Create your own GitHub profile

Go to https://github.com and create your own GitHub profile by entering the following three bits of information in the sign up form:

  • Email: enter your student UPF email (xxxx.yyyy@estudiant.upf.edu). It is important that you enter your student UPF email to enable the connection of your account with the GitHub Classroom organisation of FCB.
  • Password: enter a password according to the requirements shown in the form.
  • Username: you can write any word as username as long as it doesn’t exist already as a username in GitHub. If you think you may be using this account professionally in the future, a popular choice is to write the first letter of your first name, followed by your family name.

On the next screen, answer the security question, if it appears, and press the button “Join a free plan”.

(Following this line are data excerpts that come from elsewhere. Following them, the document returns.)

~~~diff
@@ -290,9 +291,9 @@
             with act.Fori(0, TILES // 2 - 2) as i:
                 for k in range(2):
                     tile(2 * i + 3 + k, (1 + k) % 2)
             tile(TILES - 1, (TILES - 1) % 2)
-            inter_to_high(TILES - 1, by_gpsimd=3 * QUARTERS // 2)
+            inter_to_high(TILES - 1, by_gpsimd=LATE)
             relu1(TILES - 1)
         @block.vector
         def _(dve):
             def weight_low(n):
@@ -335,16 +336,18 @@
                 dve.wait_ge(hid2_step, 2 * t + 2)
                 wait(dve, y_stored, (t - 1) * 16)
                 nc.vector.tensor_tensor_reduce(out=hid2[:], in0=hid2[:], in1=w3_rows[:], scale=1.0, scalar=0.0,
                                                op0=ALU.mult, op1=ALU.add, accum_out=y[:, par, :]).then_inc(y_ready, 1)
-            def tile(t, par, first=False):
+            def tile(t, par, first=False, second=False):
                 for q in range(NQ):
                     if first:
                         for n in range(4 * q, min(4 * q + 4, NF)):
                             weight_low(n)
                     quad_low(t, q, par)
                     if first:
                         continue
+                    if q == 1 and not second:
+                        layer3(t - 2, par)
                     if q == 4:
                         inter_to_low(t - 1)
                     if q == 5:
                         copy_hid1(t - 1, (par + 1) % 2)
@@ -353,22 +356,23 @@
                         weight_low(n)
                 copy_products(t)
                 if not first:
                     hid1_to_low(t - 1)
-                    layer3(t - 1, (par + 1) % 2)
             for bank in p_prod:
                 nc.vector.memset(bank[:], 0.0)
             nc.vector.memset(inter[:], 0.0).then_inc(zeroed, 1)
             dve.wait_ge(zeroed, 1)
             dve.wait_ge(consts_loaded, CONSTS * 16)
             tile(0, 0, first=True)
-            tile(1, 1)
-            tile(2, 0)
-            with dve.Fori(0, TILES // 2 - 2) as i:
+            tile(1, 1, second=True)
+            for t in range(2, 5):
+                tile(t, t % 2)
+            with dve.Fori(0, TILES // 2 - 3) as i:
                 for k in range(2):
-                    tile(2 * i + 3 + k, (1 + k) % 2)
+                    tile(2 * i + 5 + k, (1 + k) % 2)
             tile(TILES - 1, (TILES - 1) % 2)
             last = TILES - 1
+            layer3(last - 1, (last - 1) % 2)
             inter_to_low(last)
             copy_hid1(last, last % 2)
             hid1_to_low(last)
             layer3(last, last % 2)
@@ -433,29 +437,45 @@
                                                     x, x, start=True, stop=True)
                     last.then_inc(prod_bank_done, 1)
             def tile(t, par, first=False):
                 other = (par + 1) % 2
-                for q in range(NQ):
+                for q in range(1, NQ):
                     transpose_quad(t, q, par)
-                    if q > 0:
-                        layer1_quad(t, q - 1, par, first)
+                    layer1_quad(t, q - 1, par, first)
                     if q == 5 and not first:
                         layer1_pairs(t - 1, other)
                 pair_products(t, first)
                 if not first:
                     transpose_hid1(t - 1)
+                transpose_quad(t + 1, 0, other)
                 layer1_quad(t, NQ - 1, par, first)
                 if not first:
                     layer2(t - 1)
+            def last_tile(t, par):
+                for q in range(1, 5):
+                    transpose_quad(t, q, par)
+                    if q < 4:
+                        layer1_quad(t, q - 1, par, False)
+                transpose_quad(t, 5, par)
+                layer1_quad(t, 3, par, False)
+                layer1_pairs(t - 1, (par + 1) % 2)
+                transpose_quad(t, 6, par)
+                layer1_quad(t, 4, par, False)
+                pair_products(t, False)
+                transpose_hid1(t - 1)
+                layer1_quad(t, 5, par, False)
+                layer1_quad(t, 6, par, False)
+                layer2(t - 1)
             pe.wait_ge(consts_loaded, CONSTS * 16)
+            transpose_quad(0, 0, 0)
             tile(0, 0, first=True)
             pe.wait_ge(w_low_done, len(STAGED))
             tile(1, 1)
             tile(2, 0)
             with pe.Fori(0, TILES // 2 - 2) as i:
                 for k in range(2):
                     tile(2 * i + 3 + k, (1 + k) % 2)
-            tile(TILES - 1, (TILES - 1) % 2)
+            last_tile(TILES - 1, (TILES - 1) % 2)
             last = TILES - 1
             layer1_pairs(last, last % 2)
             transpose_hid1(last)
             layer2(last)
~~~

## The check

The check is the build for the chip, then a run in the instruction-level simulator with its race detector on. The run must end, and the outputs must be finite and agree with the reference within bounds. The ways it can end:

On the next screen, answer the given questions as follows:

  • What kind of work do you do, mainly? Student
  • How much programming experience do you have? None (probably, but feel free to select another answer)
  • What do you plan to use GitHub for? select School work and student projects at least and feel free to select other answers.

Now check out your email, you should find a new one from GitHub where they ask you to verify your email address. Follow the given link to do this step and your browser should open on your brand new GitHub profile. You can now log out by clicking on the icon at the top right corner of the GitHub page and select Sign out from the pull down menu. Do not forget your GitHub username and password!!!